ロシアにとってクリミアは「独立国」となり、ウクライナ新政権を交えずに編入協議が行える。ただ併合には関連法案が必要で、ロシア下院で21日に審議が始まる予定だ。
(時事ドットコム「時事ドットコム:クリミアを「国家」承認=欧米と対決姿勢-ロシア大統領」より 2014/03/18 05:39)
クリミアは16日に行われた住民投票の結果、ロシアへの編入が圧倒的多数で承認され、自治共和国の議会がウクライナから独立し、ロシアに編入を求める決議を採択していた。
住民投票の正当性を主張してきたロシアは、早期に独立支持を表明し、クリミアの実効支配を盤石にする狙いがあるとみられる。
■欧米は対ロシア追加制裁決定
一連の動きを受けて、アメリカとヨーロッパ連合(EU)は3月17日、渡航禁止や資産凍結などロシアに対する追加制裁の発動を決めた。
オバマ米大統領は17日、制裁について、「ロシアが支払う代償を積み増すものだ」とする声明を発表。ウクライナの主権侵害はロシアを国際社会で孤立させるものだと批判した。さらに、ロシアがウクライナへの介入を続けるなら、「追加的な制裁措置を取る用意がある」と述べ、軍の撤収や国際監視団の受け入れなどに応じるよう訴えた。
米国の制裁対象は計11人。プーチン大統領の最側近であるスルコフ大統領補佐官らロシア政府要人7人のほか、クリミア自治共和国のアクショノフ首相らが含まれており、米国内の資産凍結や米国への渡航禁止措置を取るとしている。
EUの制裁はロシアやクリミアの当局者ら21人のEU域内への渡航禁止や、在欧資産を凍結する内容。
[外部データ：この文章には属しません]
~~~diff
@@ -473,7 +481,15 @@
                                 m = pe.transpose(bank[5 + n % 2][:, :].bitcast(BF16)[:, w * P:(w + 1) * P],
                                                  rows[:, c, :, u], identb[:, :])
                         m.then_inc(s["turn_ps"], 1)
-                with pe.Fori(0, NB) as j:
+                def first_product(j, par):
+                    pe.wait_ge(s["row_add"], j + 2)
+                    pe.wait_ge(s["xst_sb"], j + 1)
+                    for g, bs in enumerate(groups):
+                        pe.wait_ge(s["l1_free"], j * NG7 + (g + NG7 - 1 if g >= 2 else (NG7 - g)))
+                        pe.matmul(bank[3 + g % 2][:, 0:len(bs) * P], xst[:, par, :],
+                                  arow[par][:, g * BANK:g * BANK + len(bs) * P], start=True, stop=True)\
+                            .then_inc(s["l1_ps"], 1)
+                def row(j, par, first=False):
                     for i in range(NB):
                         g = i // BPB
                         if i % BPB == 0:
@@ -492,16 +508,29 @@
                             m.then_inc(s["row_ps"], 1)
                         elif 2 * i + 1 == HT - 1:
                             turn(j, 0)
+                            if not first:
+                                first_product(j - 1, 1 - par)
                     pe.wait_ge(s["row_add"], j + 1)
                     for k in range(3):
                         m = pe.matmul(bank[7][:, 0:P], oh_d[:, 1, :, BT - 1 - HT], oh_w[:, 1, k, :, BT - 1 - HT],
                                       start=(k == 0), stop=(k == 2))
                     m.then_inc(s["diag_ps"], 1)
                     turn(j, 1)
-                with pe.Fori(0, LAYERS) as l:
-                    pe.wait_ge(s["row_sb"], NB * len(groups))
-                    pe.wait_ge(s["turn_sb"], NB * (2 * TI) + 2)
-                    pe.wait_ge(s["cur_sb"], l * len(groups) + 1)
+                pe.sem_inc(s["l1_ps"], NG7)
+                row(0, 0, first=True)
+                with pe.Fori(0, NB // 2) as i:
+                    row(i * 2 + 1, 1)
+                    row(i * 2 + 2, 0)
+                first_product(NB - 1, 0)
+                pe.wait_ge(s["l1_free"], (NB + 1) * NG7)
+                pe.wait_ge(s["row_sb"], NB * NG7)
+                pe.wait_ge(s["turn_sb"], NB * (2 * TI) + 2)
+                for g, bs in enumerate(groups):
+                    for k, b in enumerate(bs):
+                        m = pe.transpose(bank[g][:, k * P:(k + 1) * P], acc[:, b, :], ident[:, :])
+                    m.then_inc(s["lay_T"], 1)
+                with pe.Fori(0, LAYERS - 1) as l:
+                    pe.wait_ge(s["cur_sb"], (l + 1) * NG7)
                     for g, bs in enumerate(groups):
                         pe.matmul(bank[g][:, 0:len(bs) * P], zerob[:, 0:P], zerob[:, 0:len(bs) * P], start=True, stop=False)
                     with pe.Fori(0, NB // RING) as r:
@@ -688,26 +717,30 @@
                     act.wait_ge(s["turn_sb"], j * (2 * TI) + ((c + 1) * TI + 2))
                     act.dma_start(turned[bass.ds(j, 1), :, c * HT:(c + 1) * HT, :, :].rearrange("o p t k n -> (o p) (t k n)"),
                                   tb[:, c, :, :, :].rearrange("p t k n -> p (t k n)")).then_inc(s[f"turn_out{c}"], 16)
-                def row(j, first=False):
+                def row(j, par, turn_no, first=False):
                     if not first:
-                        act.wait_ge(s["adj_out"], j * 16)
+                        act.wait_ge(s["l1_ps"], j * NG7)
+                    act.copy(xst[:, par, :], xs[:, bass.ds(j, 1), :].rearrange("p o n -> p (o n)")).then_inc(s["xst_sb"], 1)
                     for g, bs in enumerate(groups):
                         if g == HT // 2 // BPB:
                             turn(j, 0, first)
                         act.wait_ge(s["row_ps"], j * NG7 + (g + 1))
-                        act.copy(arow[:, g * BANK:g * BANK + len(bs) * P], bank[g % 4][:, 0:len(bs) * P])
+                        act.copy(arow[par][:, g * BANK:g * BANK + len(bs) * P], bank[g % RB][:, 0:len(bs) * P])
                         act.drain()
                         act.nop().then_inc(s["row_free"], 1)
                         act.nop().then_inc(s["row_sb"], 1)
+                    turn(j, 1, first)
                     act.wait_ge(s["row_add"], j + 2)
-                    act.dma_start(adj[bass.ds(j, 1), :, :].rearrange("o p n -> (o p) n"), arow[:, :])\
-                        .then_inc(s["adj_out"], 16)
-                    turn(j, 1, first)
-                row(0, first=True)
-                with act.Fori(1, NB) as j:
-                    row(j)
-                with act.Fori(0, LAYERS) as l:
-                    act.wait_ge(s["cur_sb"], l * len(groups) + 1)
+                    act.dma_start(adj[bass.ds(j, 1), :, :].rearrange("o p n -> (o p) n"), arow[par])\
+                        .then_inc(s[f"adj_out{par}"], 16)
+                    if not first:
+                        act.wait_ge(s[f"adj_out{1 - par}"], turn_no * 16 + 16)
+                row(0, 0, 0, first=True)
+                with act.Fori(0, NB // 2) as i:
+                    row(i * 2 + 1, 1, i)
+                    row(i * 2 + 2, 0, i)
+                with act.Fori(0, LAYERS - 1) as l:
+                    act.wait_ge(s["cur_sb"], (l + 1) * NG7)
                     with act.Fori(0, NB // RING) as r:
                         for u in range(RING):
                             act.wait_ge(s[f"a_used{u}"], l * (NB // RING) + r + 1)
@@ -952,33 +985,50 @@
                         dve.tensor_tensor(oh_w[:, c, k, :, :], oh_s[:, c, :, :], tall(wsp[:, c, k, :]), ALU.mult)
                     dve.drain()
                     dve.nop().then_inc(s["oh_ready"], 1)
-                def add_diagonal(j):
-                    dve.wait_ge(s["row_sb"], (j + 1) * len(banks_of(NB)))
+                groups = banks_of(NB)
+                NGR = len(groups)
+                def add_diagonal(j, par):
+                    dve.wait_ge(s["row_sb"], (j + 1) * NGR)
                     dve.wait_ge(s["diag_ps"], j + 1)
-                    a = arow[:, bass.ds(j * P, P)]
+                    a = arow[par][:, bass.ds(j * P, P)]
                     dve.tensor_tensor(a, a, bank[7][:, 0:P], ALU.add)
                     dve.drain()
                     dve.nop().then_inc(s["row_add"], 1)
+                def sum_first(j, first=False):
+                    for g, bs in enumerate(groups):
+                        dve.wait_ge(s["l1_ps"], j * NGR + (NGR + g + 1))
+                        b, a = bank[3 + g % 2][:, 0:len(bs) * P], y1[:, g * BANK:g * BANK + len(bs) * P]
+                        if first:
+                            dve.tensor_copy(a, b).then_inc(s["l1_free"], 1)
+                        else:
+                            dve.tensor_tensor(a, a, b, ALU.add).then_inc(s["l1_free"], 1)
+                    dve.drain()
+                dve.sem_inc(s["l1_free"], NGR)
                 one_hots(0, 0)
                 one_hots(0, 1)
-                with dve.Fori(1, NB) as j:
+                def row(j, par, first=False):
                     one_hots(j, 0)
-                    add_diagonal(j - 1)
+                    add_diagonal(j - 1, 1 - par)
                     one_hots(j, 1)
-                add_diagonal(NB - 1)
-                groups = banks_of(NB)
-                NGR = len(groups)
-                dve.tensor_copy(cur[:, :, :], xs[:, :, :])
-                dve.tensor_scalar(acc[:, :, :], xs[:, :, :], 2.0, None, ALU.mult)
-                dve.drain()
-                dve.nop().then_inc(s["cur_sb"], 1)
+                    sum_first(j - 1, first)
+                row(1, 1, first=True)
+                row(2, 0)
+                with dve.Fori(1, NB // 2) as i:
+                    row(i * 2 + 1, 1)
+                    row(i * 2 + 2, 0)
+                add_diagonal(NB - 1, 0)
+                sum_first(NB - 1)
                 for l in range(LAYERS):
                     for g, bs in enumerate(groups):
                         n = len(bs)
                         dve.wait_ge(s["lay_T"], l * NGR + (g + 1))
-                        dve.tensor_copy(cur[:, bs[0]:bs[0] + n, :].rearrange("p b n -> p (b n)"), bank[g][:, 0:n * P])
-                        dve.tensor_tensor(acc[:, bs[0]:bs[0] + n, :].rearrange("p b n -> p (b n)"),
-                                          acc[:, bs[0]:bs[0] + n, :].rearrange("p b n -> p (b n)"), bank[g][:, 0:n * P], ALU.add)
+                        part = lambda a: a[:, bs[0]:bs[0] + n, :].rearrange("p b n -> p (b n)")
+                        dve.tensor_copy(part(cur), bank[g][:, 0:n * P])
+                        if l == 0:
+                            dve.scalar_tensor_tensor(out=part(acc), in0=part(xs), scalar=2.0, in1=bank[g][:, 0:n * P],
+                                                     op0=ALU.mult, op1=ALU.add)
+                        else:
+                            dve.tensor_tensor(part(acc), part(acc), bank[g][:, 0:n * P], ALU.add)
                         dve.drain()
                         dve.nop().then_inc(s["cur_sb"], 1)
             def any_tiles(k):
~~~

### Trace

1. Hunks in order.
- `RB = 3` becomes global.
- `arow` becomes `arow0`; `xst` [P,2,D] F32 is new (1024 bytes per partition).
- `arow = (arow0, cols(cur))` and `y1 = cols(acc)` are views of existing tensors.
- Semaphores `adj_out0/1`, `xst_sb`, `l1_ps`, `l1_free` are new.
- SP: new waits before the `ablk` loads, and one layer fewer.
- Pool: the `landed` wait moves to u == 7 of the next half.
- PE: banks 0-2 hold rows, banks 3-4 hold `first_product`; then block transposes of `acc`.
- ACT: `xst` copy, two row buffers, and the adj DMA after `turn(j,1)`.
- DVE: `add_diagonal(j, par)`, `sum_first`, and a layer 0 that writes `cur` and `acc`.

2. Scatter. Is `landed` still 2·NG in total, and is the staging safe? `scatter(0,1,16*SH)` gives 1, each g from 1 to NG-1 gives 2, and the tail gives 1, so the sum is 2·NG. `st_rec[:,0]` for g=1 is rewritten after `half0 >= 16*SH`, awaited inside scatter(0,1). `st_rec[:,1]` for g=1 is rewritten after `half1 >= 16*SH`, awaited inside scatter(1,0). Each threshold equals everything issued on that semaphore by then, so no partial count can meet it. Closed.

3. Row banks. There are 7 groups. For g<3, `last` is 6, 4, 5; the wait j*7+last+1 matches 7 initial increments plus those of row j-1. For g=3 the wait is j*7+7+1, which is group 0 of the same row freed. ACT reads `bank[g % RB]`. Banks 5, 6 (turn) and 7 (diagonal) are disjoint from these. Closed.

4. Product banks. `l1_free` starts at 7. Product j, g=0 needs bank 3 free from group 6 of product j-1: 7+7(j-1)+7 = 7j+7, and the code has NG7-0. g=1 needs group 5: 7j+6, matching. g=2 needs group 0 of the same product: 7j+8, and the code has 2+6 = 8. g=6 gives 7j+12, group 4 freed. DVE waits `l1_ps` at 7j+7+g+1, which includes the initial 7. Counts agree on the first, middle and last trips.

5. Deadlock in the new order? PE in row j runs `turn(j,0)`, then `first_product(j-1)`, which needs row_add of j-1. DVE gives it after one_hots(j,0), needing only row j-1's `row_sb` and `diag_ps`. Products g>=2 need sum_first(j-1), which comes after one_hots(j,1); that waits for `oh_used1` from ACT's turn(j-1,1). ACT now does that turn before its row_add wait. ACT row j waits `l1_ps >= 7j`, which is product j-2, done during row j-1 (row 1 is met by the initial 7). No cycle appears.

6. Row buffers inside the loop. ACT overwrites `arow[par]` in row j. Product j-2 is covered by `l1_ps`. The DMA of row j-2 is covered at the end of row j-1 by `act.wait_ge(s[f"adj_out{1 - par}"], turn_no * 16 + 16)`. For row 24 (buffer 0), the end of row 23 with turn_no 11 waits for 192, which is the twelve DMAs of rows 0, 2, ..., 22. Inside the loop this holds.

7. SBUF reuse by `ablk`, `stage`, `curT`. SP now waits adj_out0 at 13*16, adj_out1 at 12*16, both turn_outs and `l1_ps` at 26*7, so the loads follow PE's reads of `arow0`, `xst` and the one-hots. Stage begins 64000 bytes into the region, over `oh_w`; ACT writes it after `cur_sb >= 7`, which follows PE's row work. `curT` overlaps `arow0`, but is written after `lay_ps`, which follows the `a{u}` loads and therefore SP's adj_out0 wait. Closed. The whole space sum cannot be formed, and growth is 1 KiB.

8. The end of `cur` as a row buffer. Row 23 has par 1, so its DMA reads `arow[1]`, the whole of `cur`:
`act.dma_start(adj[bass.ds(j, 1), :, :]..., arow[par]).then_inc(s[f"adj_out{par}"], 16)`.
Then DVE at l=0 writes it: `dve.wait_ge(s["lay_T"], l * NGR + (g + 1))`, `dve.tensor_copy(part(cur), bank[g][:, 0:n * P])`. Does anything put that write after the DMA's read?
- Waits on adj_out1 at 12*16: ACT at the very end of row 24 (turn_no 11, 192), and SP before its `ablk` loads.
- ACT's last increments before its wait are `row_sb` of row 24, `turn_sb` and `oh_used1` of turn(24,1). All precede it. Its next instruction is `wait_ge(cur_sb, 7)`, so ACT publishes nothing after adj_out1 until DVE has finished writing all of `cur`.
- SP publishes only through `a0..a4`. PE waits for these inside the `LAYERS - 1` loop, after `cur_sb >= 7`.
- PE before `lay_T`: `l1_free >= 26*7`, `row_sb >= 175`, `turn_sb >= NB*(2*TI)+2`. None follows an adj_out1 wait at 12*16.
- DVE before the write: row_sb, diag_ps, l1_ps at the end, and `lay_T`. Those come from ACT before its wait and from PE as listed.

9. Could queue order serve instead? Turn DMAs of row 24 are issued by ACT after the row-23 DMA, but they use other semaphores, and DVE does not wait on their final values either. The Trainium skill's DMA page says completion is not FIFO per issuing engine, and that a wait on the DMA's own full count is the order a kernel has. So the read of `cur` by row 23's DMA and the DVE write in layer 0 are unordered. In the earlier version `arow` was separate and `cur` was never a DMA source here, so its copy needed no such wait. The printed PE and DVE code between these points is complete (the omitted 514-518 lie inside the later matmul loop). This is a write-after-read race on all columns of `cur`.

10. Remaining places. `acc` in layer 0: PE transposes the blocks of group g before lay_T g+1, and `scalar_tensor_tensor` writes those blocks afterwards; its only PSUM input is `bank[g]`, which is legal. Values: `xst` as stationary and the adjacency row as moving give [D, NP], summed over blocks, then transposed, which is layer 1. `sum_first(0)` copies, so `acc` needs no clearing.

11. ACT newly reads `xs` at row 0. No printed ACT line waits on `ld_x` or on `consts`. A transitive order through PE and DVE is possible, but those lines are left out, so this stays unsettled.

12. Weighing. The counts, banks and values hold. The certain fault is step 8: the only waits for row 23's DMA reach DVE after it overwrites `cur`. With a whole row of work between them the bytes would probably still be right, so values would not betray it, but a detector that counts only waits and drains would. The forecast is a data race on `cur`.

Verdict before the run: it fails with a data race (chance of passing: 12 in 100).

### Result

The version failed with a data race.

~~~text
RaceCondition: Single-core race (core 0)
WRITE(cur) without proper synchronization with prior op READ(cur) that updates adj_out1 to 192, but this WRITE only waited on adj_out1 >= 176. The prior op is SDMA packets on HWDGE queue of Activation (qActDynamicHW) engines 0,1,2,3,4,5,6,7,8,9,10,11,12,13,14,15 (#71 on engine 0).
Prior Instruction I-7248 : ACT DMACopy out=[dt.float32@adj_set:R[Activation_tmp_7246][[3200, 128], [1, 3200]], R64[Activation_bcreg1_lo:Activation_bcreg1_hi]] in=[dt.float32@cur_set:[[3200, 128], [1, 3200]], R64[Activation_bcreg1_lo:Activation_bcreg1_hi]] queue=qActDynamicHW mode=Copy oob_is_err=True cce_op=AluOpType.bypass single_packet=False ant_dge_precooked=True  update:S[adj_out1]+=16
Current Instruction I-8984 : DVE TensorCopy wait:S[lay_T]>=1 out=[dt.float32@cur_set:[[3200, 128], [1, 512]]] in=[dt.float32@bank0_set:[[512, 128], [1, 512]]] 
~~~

すでに査証(ビザ)なし渡航の交渉中断などの措置を取っており、今回が第2段階となる。
(MSN産経ニュース「欧米、対ロシア追加制裁決定 クリミア住民投票実施で」より 2014/03/18 01:24)
■日本もロシア制裁を検討、ビザ発給制限
朝日新聞デジタルによると、日本政府が17日、ロシアへの制裁措置として、政府関係者へのビザ発給停止を検討していることがわかった。この日、首相官邸で開かれた国家安全保障会議(NSC)で関係閣僚らが意見交換した。発動すればウクライナ情勢をめぐる初の対ロ制裁になる。
これまで日本政府はロシアとの関係を重視し、制裁への対応を明確にしていなかった。首相周辺は「多少の温度差はあるにせよ、欧米が動いているのに日本だけ何もしないわけにはいかない」と説明する。
(朝日新聞デジタル「日本、対ロ制裁を検討 ウクライナ情勢巡りビザ発給制限」より 2014/03/18 01:58)
菅義偉官房長官は17日の会見で、クリミア半島で実施された住民投票でロシア編入支持の意思が示されたことに対し、「ウクライナ憲法に違反している。住民投票は法的効力を有さず、我が国はその結果を承認しない」と述べた。